> **Problem statement**
Look in the material below for the line with "1. Hunks in order." and the line with "instead of 16.", then set down exactly those two lines and all lines between, nothing more.

> **Dataset**
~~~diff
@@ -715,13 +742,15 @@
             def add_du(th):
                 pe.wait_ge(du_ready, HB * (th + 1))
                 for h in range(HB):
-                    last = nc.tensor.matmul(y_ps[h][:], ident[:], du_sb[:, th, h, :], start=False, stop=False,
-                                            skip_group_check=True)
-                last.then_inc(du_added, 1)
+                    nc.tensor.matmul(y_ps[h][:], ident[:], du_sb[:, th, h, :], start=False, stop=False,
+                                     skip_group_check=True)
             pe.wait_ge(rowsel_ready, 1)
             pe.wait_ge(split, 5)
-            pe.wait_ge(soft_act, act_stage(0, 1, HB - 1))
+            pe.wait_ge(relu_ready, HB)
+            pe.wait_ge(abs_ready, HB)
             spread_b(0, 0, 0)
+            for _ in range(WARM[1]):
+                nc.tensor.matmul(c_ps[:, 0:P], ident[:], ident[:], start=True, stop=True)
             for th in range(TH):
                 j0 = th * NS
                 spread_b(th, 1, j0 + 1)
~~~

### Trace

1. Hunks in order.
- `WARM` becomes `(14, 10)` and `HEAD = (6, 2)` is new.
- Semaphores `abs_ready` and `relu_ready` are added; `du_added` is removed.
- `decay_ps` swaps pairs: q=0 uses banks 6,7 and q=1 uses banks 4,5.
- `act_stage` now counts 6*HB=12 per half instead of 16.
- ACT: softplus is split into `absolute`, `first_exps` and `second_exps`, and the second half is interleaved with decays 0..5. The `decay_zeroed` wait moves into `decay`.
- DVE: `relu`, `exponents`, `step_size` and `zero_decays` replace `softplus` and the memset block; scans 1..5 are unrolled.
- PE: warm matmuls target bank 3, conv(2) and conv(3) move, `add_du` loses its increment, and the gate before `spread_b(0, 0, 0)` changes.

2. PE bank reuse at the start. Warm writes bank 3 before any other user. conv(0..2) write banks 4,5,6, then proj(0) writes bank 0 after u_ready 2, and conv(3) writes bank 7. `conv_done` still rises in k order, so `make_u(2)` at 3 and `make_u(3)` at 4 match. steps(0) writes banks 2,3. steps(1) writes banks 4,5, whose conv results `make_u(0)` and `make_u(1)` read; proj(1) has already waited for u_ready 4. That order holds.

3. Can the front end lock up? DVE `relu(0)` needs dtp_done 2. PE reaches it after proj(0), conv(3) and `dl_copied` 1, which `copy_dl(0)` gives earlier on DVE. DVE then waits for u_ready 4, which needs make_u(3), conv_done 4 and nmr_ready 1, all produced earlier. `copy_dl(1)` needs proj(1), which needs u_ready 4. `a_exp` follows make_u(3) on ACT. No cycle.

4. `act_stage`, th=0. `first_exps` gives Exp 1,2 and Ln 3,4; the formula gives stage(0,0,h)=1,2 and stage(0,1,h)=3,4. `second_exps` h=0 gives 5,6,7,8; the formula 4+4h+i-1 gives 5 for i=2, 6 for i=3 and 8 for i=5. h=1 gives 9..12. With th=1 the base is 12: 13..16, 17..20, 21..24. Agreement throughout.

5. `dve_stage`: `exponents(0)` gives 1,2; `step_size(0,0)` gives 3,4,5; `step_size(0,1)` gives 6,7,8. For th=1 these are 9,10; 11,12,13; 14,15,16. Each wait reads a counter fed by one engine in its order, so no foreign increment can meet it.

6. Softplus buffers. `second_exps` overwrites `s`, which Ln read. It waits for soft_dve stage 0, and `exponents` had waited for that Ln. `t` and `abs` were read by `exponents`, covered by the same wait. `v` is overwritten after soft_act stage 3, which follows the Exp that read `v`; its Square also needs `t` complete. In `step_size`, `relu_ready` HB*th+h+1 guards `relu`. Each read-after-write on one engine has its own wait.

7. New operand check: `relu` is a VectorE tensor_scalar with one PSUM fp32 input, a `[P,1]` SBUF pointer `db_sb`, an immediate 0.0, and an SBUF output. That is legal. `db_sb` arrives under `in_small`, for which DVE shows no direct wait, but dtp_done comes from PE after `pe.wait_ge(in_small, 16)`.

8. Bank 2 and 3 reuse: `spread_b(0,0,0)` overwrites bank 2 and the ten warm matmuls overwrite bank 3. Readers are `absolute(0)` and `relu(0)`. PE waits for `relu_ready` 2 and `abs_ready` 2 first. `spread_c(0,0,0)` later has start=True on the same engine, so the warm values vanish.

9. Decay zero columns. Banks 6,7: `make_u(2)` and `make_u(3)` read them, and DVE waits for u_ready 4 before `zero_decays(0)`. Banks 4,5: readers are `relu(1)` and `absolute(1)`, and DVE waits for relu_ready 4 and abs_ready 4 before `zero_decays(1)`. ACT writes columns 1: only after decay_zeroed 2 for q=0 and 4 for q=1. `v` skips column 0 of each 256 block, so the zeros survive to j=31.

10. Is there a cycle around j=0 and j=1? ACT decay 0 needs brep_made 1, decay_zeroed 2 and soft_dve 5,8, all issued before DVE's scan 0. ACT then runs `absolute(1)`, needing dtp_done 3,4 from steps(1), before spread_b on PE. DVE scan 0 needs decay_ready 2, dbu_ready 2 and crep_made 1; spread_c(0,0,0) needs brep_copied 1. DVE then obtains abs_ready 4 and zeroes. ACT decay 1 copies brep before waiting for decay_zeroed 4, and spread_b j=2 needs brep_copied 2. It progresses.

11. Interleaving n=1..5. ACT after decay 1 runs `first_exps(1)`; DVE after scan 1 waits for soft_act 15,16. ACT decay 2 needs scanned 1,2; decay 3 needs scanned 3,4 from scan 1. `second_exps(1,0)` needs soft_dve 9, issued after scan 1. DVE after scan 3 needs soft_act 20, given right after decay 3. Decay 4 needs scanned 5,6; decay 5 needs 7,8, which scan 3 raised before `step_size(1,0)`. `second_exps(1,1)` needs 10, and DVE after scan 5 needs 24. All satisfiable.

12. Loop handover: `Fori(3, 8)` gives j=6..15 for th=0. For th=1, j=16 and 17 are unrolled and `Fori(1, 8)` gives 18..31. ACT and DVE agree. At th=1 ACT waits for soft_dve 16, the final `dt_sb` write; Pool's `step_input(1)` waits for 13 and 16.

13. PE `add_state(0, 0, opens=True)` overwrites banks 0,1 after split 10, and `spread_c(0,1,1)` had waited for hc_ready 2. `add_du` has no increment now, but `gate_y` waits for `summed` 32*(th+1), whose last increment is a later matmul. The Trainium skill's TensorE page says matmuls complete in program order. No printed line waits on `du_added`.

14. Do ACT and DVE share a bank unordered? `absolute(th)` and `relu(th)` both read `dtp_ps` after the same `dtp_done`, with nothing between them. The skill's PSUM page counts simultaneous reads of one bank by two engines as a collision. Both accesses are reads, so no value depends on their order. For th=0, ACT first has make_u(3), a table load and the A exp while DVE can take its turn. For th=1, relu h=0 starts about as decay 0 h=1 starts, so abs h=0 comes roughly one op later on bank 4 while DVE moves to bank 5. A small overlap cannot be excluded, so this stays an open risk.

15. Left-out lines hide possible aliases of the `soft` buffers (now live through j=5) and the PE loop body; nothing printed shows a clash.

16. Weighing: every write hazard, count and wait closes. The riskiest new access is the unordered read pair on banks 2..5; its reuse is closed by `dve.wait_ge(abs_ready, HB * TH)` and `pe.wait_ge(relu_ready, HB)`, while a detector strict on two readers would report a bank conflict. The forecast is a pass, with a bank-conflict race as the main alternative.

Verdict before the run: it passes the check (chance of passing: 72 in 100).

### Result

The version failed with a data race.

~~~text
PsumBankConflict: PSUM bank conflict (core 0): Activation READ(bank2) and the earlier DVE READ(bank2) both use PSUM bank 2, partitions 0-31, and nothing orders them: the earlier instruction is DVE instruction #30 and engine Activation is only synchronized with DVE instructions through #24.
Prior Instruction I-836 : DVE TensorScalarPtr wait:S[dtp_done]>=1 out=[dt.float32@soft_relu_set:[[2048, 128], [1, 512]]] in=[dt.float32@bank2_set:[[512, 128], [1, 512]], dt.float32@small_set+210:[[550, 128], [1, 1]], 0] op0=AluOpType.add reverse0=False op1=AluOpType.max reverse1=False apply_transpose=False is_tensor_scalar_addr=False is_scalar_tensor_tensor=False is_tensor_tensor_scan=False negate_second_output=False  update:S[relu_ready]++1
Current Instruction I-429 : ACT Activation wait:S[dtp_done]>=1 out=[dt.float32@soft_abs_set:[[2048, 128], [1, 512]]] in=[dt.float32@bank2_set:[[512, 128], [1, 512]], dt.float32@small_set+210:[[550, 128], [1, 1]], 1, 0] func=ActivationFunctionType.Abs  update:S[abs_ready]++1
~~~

...

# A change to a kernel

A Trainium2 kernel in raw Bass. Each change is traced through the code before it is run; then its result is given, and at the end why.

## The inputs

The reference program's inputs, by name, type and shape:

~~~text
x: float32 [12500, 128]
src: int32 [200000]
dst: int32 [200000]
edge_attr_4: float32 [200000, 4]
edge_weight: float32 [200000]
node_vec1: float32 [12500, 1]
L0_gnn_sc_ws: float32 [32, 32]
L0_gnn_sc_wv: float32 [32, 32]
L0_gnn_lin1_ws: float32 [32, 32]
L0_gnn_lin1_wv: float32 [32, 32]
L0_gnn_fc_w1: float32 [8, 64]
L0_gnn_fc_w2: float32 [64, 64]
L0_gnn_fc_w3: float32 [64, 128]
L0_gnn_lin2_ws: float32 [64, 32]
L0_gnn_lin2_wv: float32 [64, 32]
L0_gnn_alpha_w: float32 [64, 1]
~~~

* * *

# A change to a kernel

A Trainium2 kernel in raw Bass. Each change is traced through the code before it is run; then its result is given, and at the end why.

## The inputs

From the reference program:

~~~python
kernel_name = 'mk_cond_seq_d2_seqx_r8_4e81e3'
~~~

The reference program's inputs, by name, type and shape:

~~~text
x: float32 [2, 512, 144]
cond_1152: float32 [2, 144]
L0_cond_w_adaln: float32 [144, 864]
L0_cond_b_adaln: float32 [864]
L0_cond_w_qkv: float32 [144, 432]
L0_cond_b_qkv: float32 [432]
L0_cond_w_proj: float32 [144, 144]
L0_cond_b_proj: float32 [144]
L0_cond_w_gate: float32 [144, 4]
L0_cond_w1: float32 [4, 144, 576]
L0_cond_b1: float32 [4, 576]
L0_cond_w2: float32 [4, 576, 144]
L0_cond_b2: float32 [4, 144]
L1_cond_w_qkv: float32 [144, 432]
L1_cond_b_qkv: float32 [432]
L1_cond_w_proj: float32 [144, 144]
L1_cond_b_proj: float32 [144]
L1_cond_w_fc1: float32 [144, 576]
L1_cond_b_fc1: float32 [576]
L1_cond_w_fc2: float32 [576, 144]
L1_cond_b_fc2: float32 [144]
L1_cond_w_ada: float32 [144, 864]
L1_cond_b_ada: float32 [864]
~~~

> **Answer section**
1. Hunks in order.
- `WARM` becomes `(14, 10)` and `HEAD = (6, 2)` is new.
- Semaphores `abs_ready` and `relu_ready` are added; `du_added` is removed.
- `decay_ps` swaps pairs: q=0 uses banks 6,7 and q=1 uses banks 4,5.
- `act_stage` now counts 6*HB=12 per half instead of 16.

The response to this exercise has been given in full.